Although imaging features may suggest the diagnosis, a surgical or non-surgical biopsy remains mandatory for a diagnosis of certitude. Surgical resection is the treatment of choice. It represents a challenge to the surgeon because of the involvement of vital structures . The treatment consists of an en bloc large excision carrying the Biopsy scar and the tumor with a circumferential margin of non-tumoral tissue of 2 cm or an anatomical barrier (resection R0). If the margins are invaded, a surgical re-excision must be made. . Neoadjuvant / adjuvant therapies are used in specific cases . Adjuvant radiotherapy is reserved for tumors larger than 5 cm, deep or high grade. Lesions 5 cm or less, superficial and low grade will not require radiotherapy after surgical excision in negative margins . Neoadjuvant radiotherapy can be used in patients with large tumors, but is associated with high rates of wound complications . In our patient despite the large size of the tumor, neoadjuvant radiotherapy was not performed, as a parietal reconstruction after extensive surgery was planned.
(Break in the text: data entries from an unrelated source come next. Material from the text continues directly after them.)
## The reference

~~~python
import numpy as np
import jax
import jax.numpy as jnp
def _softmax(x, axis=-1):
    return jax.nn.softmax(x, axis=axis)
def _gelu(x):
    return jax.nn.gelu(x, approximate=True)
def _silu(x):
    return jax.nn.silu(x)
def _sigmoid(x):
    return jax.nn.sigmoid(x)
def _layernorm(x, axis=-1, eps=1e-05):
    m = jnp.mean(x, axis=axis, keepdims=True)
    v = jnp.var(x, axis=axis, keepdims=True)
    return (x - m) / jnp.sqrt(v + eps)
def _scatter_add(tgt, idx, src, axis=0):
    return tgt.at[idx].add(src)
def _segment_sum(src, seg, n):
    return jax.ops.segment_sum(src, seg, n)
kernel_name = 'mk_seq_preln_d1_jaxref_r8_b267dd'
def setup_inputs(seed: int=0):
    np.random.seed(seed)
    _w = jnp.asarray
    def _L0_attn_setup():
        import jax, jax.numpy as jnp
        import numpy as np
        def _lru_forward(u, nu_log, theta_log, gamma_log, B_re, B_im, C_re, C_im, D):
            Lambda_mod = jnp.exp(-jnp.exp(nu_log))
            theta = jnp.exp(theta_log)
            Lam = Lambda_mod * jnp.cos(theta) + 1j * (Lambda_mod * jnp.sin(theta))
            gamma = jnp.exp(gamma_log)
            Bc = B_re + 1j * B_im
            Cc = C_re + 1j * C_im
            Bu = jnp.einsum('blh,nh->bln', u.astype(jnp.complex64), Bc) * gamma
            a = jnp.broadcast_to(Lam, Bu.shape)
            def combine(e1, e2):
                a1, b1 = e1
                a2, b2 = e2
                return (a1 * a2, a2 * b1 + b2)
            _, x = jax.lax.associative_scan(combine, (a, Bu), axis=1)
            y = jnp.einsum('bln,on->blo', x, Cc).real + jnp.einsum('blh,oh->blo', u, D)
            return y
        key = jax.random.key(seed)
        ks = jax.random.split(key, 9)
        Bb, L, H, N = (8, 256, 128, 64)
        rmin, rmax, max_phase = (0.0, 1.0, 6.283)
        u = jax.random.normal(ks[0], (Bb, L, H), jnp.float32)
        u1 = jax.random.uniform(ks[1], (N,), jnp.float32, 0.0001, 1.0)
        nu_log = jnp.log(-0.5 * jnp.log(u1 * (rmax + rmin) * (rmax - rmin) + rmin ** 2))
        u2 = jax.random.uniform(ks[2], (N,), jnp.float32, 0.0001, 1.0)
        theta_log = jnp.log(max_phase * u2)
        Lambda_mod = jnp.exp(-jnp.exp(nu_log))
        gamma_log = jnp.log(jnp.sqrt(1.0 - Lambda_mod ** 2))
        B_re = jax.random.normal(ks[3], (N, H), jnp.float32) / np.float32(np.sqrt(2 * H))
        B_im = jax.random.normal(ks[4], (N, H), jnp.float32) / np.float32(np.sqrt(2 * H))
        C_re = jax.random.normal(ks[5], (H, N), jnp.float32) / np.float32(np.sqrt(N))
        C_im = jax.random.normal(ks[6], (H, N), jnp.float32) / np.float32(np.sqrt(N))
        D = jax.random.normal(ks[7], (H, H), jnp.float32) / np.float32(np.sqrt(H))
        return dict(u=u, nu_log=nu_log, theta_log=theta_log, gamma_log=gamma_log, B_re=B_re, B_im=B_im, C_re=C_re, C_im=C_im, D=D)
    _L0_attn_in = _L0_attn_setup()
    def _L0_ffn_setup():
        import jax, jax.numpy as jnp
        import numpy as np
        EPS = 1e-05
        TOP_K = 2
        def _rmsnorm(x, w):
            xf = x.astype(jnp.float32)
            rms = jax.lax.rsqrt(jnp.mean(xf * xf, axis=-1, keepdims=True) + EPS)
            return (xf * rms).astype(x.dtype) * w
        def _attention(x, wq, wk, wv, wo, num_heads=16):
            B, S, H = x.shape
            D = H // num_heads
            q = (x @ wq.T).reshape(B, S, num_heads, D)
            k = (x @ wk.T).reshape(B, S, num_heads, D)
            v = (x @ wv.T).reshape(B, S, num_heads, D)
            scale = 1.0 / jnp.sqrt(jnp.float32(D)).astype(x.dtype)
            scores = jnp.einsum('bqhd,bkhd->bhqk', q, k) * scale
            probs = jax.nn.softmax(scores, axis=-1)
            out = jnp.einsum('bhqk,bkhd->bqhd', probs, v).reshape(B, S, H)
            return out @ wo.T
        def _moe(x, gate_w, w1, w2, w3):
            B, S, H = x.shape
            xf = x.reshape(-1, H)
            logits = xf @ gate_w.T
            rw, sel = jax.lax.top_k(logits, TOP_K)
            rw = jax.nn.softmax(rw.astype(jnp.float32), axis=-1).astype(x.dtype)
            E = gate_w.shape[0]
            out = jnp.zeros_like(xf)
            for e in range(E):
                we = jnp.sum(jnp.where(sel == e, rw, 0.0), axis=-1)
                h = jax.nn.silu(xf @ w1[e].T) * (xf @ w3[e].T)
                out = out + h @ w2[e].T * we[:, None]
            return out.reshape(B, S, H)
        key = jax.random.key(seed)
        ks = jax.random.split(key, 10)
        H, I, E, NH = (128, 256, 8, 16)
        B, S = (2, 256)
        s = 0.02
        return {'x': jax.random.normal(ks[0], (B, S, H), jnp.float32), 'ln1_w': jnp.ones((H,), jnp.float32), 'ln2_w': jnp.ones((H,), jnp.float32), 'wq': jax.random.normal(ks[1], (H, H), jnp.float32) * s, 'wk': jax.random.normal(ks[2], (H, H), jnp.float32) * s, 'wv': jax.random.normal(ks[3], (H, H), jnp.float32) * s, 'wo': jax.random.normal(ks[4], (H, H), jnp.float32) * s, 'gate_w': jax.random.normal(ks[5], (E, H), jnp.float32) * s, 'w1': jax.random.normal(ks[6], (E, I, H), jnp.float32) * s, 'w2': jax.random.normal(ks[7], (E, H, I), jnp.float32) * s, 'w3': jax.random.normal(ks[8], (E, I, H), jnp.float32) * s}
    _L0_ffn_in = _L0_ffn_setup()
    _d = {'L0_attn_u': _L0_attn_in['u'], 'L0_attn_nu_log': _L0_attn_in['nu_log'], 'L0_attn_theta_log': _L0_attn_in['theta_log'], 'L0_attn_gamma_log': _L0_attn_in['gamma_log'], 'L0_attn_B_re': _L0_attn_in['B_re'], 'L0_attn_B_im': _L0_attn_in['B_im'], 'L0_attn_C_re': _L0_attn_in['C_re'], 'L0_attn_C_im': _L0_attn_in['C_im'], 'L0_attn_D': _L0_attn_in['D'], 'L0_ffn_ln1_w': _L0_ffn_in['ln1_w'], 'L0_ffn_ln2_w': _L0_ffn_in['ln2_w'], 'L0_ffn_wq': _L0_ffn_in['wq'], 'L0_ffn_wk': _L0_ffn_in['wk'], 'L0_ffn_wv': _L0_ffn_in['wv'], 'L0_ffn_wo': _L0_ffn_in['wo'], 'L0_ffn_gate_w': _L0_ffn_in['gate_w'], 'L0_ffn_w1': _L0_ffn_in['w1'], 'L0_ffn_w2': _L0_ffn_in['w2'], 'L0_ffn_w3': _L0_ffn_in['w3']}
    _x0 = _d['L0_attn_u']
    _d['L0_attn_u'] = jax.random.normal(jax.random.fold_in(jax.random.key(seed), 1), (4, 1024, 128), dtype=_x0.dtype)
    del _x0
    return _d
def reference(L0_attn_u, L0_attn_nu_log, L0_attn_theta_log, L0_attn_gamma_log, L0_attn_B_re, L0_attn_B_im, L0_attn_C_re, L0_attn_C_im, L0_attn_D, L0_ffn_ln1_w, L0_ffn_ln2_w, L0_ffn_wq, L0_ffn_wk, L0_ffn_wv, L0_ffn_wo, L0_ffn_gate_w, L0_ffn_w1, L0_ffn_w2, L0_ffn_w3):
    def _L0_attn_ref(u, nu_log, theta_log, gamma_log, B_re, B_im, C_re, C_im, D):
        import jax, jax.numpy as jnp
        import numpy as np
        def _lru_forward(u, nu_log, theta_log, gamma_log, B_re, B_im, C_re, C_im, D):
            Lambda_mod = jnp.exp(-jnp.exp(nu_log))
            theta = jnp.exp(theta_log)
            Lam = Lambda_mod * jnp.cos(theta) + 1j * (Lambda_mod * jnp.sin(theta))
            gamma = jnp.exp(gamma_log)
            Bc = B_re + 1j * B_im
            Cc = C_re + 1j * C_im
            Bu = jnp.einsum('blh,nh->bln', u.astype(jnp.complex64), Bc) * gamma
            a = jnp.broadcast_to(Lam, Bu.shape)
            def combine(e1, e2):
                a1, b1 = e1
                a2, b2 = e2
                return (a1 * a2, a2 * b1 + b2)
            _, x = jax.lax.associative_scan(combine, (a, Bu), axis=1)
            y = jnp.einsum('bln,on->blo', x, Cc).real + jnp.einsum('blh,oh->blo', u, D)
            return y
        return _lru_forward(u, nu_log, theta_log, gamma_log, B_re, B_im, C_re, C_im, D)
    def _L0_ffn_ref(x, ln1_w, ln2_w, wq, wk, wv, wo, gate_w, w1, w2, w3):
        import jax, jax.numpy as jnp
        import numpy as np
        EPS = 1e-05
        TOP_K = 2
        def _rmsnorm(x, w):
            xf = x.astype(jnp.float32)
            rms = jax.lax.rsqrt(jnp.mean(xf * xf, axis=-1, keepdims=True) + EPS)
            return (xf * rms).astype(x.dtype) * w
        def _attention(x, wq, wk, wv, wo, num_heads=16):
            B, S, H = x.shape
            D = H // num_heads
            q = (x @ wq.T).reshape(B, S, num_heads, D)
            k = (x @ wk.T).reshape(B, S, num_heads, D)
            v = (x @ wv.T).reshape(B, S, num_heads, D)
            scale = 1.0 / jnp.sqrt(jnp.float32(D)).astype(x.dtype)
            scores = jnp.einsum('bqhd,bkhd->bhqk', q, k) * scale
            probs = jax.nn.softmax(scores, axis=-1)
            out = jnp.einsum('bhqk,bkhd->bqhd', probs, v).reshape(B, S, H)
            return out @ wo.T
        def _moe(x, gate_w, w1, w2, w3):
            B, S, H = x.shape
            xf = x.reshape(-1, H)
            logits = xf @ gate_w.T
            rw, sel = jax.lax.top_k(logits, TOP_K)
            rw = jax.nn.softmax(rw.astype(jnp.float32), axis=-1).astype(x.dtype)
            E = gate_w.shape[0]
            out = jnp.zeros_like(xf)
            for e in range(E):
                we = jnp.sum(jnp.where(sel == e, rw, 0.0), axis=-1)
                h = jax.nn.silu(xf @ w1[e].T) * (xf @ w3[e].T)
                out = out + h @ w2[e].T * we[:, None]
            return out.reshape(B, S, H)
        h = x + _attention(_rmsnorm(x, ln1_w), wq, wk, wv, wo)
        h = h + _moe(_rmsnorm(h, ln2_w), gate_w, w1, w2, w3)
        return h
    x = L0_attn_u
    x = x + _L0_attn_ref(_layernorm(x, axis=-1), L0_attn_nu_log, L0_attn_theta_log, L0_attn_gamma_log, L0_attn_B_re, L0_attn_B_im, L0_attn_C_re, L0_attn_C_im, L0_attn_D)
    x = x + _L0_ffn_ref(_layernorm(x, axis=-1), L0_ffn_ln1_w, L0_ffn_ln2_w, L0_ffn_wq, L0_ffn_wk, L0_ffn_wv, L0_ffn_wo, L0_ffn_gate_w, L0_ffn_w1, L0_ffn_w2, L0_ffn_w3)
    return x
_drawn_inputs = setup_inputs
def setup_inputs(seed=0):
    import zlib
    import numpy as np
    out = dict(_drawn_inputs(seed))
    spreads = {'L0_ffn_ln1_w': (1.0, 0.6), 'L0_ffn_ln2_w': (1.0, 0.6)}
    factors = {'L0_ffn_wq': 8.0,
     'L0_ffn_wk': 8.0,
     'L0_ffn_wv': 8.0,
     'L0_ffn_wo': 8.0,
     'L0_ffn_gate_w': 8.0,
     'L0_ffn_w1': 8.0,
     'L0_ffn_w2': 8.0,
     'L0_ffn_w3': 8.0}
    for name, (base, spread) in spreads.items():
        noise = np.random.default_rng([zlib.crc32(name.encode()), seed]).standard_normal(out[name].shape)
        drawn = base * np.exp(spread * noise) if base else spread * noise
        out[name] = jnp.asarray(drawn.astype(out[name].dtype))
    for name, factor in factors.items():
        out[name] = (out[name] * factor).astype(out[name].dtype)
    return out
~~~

There is no consensus for chemotherapy if the target is localized. If there is a high risk of recurrence, especially when the tumor is of high grade, deep or exceeds 5 cm, adjuvant or Neoadjuvant chemotherapy can be administered to reduce the risk of recurrence . Prognostic factors are inconsistent in the literature series; however, adequate surgical resection is still considered to be the most important factor in achieving a survival advantage. Other prognostic factor is the grade of the tumor, a high grade tumor status conferring a worse prognosis . Patients should have routine follow-up with a physical examination and be counseled on self- examination for detection of recurrence. In addition, patients must have a CT scan to monitor their tumor. Our patient is regularly followed in consultation, with the realization of control scanners [1,8]. Median overall survival reported in the literature for similar cases varies between 12 and 19 months .
The primitive pleomorphic sarcoma of the thoracic wall is rare. Management requires a multidisciplinary approach including thoracic surgery, plastic surgery, medical oncology and radiation oncology for optimal management from the initial stage of diagnosis.